*** Opening The data ***

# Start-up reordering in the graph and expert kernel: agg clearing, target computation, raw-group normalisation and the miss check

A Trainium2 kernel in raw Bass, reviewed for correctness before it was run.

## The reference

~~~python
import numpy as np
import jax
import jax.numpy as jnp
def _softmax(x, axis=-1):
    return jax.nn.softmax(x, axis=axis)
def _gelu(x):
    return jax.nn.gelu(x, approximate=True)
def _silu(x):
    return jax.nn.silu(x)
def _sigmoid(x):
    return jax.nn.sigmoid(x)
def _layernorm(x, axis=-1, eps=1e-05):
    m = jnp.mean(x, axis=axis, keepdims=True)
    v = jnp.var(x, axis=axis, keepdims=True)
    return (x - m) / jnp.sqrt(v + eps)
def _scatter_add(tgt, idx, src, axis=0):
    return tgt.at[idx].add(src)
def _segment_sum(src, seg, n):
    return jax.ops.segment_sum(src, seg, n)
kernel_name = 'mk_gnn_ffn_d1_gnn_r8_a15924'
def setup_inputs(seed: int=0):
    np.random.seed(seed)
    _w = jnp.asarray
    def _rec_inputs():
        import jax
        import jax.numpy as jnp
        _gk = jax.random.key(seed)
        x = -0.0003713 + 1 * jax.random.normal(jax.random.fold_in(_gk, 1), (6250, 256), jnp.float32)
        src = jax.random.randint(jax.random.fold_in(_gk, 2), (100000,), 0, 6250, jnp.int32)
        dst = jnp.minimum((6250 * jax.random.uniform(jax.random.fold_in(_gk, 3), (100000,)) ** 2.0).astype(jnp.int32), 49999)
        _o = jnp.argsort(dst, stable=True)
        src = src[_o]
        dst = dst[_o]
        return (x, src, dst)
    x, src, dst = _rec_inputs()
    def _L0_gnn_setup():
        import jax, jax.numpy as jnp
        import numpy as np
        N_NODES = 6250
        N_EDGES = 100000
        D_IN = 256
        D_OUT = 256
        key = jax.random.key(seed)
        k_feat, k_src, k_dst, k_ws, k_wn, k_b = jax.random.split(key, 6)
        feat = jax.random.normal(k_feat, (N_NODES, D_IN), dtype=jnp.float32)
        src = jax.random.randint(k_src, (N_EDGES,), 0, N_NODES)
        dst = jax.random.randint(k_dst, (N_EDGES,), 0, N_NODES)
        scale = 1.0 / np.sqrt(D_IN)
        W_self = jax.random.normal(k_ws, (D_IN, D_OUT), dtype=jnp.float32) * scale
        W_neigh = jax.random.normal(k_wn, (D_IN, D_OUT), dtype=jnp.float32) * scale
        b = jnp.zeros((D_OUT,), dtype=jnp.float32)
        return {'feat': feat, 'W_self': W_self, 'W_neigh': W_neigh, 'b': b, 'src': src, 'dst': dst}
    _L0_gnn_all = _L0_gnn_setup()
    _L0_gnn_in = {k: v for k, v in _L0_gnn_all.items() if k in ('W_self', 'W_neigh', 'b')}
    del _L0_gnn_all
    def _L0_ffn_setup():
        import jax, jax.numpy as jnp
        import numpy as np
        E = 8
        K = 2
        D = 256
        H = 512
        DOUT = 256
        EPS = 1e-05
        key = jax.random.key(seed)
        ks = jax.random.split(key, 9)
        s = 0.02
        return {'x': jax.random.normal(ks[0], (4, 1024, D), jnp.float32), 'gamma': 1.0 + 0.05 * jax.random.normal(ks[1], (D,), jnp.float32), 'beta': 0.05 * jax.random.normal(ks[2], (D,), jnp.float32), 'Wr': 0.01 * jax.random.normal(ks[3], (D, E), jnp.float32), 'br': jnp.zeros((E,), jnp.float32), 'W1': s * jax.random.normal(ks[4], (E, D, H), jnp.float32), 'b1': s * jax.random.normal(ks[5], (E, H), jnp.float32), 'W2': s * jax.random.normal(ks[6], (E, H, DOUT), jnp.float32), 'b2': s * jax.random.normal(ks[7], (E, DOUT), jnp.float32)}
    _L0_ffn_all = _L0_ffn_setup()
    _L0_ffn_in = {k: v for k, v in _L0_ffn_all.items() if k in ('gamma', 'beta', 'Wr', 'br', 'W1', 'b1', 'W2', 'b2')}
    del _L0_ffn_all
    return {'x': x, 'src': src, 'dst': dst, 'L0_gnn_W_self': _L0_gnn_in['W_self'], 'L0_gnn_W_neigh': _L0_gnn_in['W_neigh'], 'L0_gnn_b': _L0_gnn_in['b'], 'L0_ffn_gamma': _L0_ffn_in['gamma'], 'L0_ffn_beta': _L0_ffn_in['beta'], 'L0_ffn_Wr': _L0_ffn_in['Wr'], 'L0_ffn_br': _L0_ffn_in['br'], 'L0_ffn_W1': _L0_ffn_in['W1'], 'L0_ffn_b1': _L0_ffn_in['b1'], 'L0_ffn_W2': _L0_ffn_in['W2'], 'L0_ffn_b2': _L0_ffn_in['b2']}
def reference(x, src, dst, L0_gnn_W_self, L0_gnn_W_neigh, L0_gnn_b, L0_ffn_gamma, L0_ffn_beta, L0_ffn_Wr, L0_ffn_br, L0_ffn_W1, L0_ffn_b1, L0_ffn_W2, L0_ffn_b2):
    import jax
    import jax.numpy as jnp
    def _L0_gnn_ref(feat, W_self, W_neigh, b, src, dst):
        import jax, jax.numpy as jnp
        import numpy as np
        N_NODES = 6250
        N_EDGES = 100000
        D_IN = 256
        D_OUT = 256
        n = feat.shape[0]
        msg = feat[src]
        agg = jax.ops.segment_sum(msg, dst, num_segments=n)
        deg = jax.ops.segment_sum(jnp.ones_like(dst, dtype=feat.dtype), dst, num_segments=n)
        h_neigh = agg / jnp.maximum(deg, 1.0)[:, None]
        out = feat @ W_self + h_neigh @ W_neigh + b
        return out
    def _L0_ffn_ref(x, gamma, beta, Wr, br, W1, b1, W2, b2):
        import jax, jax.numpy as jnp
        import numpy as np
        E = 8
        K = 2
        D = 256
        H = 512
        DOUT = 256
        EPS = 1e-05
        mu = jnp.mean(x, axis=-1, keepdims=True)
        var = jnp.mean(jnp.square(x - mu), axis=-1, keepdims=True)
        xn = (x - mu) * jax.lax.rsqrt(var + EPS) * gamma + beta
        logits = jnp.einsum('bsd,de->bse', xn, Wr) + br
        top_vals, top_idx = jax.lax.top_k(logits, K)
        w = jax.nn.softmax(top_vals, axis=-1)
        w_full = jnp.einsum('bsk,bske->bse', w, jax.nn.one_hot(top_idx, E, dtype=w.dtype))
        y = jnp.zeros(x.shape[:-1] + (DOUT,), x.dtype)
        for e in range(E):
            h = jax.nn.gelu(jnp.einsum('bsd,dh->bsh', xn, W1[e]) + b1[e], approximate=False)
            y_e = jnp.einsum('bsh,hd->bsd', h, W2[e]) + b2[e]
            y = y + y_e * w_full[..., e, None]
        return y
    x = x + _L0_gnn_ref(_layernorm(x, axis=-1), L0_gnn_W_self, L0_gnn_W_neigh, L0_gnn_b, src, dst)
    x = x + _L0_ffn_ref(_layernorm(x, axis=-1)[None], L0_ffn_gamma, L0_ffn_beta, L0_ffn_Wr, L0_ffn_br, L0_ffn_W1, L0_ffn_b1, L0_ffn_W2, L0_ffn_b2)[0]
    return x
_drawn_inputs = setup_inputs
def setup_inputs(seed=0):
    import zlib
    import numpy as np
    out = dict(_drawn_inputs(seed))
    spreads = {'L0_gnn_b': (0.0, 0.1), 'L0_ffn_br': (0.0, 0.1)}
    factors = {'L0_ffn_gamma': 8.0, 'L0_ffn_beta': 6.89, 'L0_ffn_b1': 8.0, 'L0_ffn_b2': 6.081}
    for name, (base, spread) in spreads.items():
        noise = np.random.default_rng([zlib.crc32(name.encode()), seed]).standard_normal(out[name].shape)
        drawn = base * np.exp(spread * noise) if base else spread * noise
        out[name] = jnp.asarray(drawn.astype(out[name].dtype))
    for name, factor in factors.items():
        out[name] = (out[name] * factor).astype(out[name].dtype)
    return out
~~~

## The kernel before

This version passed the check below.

*** Closing The data ***

(Work required) When a line in the listing includes the word "asarray", report that line in full.

(Solution to the problem)
    _w = jnp.asarray
        out[name] = jnp.asarray(drawn.astype(out[name].dtype))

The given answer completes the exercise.